Re: Property

From: Dick.Gray@bull.com
Date: Tue Dec 15 1998 - 10:06:32 MST


Samael asks: "If everyone has access to something, it 'belongs' to all of
them, yes?"

No! "Access" is not what defines property; property means right of
_control_. I can own something but still grant access to everyone. The
converse doesn't hold under the usual definition of property.

Further:
>Maybe I'm stretching the word belongs a little bit there, but I presume
you
>can see what I'm trying to say.

Yes you are, and not just a little bit; and no, I can't quite see what
you're trying to say. Maybe I'm a little obtuse this morning, I've only had
three cups of coffee. :-)

But let me take a stab...you seem to be implying, by turns, that a) nobody
owns anything, or b) everybody owns everything. Of course, holding both of
these propositions at different times makes your position incoherent. But
let's address each by itself and see if either of them stands up to reason.
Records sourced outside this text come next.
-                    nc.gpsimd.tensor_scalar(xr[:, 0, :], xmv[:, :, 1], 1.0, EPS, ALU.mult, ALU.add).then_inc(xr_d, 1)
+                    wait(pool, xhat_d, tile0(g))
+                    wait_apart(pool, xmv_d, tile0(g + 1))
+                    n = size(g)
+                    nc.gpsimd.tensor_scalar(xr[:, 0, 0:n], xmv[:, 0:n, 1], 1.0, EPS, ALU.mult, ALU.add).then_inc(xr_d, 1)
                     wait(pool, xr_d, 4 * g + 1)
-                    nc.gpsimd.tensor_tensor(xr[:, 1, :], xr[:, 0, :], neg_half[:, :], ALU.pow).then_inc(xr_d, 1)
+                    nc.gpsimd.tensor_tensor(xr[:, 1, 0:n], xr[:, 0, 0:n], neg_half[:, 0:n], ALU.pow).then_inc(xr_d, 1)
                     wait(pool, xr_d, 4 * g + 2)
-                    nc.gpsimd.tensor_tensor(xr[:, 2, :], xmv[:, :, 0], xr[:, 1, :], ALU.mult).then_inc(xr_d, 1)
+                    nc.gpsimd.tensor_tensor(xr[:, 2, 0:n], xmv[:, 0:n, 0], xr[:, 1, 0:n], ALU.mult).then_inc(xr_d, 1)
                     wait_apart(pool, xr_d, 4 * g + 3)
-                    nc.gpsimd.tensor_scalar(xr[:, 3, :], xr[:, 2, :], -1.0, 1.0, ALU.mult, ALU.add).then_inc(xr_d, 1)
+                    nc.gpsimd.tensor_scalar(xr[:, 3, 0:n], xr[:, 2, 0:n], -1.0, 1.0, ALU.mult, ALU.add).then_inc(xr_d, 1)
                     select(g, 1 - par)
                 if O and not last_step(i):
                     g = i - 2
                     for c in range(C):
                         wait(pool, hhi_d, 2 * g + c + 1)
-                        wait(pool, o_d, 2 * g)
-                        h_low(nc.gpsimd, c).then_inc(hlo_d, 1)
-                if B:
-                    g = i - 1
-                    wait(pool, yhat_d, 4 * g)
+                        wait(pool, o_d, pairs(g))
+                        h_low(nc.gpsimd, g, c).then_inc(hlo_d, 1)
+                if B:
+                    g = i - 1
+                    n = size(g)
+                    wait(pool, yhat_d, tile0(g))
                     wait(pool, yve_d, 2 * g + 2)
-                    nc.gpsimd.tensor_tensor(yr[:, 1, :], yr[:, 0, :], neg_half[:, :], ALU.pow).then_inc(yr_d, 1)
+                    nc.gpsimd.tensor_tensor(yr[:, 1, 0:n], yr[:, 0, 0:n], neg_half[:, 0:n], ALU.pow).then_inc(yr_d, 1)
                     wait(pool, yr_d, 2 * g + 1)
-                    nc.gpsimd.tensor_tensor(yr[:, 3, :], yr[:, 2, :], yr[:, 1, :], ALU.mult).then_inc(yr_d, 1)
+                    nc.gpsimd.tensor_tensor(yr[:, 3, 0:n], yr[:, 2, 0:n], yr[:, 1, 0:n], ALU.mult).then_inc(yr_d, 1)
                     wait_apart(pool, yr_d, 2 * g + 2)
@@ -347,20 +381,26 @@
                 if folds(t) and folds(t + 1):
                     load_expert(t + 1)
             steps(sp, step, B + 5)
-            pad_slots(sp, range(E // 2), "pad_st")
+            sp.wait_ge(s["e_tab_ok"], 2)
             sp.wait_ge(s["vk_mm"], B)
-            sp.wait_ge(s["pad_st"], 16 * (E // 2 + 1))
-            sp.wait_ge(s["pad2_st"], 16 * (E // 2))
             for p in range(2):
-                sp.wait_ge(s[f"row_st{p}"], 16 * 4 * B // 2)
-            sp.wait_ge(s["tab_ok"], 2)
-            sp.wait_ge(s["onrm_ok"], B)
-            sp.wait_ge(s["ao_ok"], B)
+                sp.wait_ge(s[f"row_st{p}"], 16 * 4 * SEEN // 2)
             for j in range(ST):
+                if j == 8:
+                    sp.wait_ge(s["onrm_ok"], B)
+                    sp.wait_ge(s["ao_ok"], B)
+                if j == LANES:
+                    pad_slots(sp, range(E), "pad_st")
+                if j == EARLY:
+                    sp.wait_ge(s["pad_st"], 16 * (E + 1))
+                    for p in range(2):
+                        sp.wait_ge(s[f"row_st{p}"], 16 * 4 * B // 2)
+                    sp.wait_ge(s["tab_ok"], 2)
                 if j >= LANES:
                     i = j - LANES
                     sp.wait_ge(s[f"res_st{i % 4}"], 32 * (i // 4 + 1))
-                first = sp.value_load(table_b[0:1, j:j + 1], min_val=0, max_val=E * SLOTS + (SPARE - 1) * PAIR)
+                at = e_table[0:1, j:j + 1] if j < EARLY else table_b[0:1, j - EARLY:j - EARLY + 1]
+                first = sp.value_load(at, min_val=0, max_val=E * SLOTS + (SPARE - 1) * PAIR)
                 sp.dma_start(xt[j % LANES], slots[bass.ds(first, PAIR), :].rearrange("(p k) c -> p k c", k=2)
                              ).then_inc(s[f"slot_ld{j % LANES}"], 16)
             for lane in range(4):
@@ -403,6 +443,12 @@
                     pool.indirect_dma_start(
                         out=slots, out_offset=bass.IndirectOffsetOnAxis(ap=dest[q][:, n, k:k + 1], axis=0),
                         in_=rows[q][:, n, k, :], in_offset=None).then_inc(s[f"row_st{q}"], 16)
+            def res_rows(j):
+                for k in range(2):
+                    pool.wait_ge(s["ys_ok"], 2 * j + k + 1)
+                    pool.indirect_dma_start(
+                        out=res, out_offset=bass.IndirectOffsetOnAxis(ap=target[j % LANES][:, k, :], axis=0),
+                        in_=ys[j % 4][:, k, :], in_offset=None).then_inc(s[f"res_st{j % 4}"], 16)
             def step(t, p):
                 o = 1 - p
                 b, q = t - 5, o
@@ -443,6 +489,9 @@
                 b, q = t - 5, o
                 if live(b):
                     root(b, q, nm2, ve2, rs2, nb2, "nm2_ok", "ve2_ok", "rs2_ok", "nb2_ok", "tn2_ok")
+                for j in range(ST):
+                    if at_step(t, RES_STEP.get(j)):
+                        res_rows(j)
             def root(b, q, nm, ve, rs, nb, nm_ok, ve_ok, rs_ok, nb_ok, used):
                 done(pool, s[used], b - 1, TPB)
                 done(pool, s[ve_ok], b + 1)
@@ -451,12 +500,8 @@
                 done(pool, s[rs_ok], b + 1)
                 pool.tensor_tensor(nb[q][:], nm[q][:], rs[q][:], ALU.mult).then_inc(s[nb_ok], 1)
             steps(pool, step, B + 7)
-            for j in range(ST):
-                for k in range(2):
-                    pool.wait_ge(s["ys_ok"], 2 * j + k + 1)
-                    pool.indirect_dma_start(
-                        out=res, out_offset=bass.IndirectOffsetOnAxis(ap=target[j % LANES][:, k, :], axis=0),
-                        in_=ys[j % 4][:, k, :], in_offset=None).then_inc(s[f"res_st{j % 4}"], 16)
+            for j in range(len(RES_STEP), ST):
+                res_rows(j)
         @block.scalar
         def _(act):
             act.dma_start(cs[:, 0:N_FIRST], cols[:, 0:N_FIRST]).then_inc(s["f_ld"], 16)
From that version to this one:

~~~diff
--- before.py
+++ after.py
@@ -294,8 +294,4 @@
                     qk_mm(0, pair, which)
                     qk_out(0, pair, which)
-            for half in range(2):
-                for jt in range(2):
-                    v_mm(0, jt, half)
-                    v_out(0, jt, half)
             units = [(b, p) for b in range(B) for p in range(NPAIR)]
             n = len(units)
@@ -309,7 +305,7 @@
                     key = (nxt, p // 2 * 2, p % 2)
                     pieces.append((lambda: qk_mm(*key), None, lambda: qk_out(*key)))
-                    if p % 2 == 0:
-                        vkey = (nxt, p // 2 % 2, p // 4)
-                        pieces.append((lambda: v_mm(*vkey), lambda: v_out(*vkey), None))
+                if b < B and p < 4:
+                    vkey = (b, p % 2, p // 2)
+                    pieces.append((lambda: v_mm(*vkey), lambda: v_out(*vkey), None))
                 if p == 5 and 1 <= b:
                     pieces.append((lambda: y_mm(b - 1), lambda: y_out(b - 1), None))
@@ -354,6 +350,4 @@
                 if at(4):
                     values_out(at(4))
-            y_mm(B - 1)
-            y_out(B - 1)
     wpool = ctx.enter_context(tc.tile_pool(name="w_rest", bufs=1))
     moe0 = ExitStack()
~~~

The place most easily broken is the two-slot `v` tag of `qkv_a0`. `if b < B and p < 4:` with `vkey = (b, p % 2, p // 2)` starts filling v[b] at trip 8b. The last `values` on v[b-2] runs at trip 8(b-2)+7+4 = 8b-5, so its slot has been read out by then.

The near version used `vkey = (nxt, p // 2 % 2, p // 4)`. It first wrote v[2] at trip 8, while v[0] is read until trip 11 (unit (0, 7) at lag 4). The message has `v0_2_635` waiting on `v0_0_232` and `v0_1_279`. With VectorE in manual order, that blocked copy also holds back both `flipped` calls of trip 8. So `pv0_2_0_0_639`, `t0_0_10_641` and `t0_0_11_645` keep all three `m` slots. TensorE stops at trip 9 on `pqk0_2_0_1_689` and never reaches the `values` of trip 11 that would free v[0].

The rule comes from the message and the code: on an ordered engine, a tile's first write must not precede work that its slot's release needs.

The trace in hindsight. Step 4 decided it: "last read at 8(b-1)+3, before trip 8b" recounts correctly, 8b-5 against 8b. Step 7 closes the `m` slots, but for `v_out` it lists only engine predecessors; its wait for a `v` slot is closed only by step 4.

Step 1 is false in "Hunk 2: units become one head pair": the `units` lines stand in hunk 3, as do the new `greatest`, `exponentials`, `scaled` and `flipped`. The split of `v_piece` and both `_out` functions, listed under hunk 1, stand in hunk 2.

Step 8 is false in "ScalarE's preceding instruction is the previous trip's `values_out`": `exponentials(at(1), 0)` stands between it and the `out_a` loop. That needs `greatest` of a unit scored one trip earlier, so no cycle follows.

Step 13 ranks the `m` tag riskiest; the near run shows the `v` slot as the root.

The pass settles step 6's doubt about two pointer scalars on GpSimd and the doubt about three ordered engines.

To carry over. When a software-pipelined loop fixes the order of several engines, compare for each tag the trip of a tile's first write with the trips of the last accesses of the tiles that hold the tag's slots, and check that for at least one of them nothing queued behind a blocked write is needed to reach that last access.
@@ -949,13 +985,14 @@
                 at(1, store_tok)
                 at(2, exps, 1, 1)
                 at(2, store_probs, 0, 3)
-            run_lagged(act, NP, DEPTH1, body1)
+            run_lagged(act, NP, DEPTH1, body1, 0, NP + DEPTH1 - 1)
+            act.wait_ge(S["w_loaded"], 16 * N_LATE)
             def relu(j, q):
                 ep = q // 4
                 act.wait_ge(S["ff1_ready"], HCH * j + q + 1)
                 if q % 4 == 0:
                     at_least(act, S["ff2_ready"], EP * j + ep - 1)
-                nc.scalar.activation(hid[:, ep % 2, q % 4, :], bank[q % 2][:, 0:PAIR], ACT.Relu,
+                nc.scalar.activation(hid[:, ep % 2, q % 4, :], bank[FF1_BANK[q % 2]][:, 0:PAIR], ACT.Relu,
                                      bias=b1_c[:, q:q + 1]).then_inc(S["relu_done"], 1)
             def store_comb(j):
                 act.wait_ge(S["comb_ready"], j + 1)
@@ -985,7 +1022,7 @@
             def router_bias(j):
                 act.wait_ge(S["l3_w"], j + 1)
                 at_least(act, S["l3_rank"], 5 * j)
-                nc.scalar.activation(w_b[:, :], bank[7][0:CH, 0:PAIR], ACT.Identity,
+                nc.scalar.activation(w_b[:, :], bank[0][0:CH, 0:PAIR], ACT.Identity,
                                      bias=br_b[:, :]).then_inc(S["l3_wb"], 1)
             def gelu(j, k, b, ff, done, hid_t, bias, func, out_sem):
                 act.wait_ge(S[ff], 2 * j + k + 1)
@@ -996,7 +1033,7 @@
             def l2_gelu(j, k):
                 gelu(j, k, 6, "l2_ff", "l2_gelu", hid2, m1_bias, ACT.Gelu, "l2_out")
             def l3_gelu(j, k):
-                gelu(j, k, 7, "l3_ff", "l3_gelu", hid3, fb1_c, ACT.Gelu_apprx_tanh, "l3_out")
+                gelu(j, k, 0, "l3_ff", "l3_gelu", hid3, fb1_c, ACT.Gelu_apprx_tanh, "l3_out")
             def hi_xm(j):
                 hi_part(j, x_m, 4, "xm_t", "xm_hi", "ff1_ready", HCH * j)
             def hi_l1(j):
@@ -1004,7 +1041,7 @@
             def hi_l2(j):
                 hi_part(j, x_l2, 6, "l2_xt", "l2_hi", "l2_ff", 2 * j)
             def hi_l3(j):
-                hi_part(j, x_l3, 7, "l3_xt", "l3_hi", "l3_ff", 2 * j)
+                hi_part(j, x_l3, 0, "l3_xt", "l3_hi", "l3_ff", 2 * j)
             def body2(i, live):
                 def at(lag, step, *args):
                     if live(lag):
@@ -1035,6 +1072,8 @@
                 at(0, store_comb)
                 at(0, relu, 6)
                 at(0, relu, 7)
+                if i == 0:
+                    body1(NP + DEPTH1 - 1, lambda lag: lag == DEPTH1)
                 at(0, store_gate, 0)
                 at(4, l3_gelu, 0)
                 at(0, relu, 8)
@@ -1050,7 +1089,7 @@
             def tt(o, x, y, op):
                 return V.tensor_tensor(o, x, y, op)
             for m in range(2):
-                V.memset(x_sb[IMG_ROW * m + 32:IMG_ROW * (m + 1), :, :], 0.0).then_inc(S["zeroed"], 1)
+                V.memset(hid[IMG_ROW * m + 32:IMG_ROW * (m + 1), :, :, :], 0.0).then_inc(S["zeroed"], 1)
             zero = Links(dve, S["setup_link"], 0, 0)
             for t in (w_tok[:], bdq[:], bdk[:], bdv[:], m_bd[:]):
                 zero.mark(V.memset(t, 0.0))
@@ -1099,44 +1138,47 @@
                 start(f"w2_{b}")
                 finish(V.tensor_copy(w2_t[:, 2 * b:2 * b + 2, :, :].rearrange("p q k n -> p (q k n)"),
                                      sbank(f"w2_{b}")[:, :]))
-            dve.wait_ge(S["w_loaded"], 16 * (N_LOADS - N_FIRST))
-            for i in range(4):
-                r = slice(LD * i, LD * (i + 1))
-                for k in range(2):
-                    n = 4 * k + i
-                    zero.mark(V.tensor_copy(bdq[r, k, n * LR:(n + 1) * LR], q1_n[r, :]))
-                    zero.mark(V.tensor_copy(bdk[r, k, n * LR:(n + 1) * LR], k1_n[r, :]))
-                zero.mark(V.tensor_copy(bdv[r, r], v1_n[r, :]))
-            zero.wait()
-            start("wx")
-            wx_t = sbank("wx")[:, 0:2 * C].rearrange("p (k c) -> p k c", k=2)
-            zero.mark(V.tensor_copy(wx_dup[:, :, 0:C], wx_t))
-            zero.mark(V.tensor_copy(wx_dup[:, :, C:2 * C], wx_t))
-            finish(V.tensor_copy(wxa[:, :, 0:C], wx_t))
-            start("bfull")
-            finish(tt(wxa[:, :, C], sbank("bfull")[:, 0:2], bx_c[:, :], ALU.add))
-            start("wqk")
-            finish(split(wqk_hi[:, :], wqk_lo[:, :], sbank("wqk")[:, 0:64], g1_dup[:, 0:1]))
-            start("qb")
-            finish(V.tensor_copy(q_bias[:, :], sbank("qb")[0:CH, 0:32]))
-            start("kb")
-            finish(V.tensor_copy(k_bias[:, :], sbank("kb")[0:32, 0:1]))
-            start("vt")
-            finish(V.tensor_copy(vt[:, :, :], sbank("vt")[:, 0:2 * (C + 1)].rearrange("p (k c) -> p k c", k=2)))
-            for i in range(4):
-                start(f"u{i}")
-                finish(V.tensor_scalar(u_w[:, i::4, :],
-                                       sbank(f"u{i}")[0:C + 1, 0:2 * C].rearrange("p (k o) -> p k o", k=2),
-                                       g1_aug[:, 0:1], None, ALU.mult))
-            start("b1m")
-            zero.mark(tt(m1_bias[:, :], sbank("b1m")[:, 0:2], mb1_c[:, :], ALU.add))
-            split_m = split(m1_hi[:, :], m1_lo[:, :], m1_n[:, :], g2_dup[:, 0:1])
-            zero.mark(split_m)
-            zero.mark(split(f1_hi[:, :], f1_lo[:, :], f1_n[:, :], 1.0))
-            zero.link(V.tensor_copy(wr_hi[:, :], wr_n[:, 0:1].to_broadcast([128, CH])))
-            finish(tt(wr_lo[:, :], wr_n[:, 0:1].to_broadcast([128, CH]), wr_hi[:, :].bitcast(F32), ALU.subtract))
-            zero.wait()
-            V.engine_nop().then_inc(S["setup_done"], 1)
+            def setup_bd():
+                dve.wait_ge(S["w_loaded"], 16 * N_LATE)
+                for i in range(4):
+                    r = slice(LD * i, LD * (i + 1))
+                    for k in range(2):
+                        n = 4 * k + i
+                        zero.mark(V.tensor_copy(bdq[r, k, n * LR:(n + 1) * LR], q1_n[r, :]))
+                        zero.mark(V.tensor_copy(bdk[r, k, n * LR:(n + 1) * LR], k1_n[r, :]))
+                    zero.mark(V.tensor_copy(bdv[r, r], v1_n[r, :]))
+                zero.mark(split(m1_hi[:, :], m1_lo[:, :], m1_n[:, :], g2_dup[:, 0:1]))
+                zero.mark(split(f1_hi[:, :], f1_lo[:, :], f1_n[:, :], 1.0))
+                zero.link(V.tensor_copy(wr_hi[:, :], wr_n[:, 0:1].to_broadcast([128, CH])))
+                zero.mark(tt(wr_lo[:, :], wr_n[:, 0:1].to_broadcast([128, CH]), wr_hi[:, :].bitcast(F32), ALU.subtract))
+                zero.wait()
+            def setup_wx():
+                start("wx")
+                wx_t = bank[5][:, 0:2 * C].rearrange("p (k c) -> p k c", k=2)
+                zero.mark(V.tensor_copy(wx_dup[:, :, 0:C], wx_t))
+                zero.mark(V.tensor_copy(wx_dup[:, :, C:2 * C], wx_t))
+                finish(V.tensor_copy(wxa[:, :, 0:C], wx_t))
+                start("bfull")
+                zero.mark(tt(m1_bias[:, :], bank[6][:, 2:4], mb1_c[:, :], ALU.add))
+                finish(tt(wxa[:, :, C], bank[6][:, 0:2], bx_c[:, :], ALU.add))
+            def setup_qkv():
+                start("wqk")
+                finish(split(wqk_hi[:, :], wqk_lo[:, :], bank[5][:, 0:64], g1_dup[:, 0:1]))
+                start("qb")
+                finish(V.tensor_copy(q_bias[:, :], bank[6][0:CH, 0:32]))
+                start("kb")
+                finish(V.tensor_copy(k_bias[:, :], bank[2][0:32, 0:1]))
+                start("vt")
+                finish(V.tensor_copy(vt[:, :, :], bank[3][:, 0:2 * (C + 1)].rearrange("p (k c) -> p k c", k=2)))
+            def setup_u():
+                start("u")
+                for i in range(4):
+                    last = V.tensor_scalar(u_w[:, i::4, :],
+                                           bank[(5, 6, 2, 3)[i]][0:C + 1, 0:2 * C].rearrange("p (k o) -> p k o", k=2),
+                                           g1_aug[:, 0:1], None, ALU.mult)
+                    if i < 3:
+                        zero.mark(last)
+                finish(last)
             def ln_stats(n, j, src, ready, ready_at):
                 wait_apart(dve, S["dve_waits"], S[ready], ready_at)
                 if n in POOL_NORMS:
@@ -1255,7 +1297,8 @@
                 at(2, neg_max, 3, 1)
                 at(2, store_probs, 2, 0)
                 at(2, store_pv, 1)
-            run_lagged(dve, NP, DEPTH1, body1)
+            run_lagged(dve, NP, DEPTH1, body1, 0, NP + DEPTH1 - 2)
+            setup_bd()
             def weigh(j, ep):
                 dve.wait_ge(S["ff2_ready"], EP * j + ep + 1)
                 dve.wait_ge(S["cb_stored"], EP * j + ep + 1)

I think (b) is easily disposed of as either involving a self-contradiction
or reducing to meaninglessness. To belabor the point, how could it be that
everyone in the world has exclusive title to control any specific thing,
let alone everything? Even if we relax the tension by omitting the
condition of exclusivity, we have everyone potentially vying for control
all the time. If we retain exclusivity, the problem is worse. Somebody has
to make the decisions. Somehow things have to get allocated in some
reasonable manner. How? In practice (if any society were foolhardy enough
to try to practice it) it's pretty clear that the situation would
immediately resolve itself into some system of entitlement, no matter what
they (or you) chose to call it. State "ownership" is not equivalent to
common ownership, since it implicit assumes the property "rights" of the
power structure.

So we're down to (a). Obviously this is the original "state of nature". But
how can it be maintained and permit anyone even to survive? If you, for
instance, pick and eat an unowned fruit, you're immediately "guilty" of
appropriating the fruit and making it your property (control can't get much
more exclusive than digestion). So it's a tort just to live, if you're
correct in forbidding property. Obviously this is untenable.

We're left (by elimination) with the necessity of property (title to
exclusive control). Now we can argue about how property is legitimately
acquired, but we can't consistently reject the idea of property itself.